Problem to work on => Return every line from the one with "4. Could a slot" through the one with "6. The moved", inclusive, exactly as it appears below.
[Start of Attachment]
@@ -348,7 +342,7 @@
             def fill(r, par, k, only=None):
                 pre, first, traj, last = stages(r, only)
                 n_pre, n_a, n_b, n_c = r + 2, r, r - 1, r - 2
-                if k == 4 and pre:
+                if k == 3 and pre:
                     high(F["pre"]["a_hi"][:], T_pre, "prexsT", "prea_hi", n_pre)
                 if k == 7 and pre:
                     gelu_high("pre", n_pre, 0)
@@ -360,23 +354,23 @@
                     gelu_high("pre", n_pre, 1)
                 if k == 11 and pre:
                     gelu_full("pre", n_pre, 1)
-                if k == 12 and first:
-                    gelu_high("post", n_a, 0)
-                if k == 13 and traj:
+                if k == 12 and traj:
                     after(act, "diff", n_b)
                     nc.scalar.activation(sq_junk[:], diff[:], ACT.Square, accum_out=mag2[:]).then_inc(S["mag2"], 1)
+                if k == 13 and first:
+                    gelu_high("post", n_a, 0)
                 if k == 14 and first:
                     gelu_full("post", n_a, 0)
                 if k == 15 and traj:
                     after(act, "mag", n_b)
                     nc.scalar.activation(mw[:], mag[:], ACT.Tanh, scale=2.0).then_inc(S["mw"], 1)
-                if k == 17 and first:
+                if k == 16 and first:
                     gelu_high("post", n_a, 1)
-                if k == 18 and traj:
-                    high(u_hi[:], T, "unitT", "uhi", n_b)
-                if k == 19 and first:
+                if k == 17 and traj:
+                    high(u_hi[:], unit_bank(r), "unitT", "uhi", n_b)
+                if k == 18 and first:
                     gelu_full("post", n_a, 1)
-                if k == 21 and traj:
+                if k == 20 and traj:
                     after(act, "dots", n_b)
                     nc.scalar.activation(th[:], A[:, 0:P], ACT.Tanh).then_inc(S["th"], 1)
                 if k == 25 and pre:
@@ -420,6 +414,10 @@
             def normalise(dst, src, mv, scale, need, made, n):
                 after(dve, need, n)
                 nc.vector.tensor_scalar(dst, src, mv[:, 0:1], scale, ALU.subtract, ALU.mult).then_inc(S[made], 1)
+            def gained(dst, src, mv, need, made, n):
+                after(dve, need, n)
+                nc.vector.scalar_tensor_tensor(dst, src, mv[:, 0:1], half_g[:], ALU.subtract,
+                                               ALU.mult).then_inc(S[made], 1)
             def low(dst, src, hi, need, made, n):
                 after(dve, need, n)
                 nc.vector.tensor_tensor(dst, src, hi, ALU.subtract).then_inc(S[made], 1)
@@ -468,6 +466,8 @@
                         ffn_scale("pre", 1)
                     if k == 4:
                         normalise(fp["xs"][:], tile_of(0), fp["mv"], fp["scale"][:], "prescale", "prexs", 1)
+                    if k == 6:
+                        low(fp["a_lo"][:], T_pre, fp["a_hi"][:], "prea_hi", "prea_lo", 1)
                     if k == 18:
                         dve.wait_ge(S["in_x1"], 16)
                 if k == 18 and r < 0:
[End of Attachment]
[Start of Attachment]
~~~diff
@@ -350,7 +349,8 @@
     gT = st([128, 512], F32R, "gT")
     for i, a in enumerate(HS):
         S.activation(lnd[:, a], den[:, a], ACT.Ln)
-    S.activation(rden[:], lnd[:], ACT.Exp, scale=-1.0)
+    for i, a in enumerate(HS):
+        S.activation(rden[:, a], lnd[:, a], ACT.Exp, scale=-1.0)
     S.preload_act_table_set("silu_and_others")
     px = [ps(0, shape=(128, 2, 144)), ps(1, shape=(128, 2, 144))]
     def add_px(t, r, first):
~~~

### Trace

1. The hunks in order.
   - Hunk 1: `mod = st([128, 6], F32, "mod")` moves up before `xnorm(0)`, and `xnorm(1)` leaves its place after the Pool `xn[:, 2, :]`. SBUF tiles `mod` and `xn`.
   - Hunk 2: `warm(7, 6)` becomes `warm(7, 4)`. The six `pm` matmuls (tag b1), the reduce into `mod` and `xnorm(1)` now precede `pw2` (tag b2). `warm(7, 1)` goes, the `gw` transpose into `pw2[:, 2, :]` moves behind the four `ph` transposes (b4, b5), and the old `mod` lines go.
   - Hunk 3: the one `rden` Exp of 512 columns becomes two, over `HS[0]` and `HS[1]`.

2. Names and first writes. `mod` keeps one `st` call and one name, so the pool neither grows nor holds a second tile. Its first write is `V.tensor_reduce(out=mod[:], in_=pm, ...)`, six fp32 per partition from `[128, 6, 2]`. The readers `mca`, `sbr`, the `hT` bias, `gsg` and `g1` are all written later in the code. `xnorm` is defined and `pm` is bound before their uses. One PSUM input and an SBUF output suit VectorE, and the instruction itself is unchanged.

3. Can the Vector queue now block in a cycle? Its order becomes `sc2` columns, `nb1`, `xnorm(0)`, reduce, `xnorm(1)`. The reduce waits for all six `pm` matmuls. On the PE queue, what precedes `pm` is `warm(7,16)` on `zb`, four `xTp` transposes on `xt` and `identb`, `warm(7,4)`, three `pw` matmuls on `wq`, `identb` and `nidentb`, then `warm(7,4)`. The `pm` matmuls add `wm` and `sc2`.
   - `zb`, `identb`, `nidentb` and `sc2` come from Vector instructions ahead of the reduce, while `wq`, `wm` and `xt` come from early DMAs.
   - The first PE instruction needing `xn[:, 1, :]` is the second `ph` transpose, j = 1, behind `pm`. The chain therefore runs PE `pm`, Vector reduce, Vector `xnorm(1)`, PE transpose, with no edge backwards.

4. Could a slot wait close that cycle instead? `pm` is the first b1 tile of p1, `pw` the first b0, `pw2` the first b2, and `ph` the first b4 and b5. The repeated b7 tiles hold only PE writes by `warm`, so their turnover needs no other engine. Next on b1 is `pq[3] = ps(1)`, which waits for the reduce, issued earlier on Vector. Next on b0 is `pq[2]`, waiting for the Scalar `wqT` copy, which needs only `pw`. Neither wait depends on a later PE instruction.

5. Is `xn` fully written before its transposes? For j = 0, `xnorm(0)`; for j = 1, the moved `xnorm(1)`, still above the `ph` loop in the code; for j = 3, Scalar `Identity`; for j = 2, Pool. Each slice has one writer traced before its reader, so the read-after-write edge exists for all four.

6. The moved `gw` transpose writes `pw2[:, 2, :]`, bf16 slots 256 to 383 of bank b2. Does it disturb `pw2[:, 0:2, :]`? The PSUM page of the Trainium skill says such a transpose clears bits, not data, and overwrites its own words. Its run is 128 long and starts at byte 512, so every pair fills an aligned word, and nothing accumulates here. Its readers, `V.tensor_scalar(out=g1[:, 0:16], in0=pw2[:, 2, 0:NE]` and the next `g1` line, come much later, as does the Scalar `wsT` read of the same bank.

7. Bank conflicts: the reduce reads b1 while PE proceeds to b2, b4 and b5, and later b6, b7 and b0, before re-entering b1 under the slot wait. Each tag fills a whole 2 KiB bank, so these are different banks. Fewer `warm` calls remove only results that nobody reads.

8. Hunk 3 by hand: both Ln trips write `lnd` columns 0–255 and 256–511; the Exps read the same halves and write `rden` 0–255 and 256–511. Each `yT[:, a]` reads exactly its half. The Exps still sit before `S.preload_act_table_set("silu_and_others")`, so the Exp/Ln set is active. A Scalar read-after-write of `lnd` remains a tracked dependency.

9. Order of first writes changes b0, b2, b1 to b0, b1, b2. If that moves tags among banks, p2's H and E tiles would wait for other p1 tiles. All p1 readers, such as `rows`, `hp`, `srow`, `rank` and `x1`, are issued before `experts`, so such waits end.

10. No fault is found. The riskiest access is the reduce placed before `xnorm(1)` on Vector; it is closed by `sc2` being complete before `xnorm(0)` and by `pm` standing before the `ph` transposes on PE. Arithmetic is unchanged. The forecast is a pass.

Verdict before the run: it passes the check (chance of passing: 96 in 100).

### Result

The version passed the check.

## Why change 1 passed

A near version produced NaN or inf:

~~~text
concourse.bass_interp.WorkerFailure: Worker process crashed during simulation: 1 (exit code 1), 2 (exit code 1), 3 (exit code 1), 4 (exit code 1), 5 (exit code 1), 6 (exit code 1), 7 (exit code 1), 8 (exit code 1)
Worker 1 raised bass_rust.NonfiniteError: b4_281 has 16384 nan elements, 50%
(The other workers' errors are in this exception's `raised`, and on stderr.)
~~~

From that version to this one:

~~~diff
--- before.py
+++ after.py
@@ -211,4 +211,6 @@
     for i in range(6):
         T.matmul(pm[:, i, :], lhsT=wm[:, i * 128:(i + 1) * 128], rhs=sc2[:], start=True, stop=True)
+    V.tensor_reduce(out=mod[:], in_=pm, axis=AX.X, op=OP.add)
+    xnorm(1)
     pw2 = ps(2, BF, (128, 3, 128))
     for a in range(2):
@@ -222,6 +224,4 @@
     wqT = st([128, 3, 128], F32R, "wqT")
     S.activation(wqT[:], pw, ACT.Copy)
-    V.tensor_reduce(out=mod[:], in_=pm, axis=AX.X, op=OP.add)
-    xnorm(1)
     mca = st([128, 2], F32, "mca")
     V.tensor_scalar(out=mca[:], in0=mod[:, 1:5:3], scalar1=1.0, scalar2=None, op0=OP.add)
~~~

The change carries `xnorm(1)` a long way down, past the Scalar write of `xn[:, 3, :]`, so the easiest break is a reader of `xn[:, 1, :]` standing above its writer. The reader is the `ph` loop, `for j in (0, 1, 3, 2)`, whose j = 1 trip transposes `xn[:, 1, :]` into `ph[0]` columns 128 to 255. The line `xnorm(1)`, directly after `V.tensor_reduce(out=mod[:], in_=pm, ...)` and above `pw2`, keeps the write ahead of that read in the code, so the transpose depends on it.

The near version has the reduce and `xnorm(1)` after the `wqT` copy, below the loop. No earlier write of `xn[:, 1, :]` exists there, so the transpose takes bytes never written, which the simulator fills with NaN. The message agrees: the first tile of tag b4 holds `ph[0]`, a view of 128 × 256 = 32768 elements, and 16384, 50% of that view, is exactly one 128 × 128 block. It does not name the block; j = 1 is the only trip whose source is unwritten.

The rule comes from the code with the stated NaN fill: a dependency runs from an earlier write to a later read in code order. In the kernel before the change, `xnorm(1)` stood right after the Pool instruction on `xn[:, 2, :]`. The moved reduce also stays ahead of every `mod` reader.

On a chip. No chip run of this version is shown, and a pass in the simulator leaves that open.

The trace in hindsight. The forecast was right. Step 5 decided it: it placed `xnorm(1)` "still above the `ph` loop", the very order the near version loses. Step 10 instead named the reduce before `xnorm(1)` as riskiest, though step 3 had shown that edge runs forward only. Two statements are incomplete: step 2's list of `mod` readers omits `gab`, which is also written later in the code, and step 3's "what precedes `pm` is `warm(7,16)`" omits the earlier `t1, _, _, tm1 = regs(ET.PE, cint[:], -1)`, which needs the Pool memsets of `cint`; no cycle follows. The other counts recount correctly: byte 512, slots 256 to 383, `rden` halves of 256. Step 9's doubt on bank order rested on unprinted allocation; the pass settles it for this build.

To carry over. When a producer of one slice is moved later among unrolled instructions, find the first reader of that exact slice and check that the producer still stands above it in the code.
[End of Attachment]
Exercise result =>
4. Could a slot wait close that cycle instead? `pm` is the first b1 tile of p1, `pw` the first b0, `pw2` the first b2, and `ph` the first b4 and b5. The repeated b7 tiles hold only PE writes by `warm`, so their turnover needs no other engine. Next on b1 is `pq[3] = ps(1)`, which waits for the reduce, issued earlier on Vector. Next on b0 is `pq[2]`, waiting for the Scalar `wqT` copy, which needs only `pw`. Neither wait depends on a later PE instruction.

5. Is `xn` fully written before its transposes? For j = 0, `xnorm(0)`; for j = 1, the moved `xnorm(1)`, still above the `ph` loop in the code; for j = 3, Scalar `Identity`; for j = 2, Pool. Each slice has one writer traced before its reader, so the read-after-write edge exists for all four.

6. The moved `gw` transpose writes `pw2[:, 2, :]`, bf16 slots 256 to 383 of bank b2. Does it disturb `pw2[:, 0:2, :]`? The PSUM page of the Trainium skill says such a transpose clears bits, not data, and overwrites its own words. Its run is 128 long and starts at byte 512, so every pair fills an aligned word, and nothing accumulates here. Its readers, `V.tensor_scalar(out=g1[:, 0:16], in0=pw2[:, 2, 0:NE]` and the next `g1` line, come much later, as does the Scalar `wsT` read of the same bank.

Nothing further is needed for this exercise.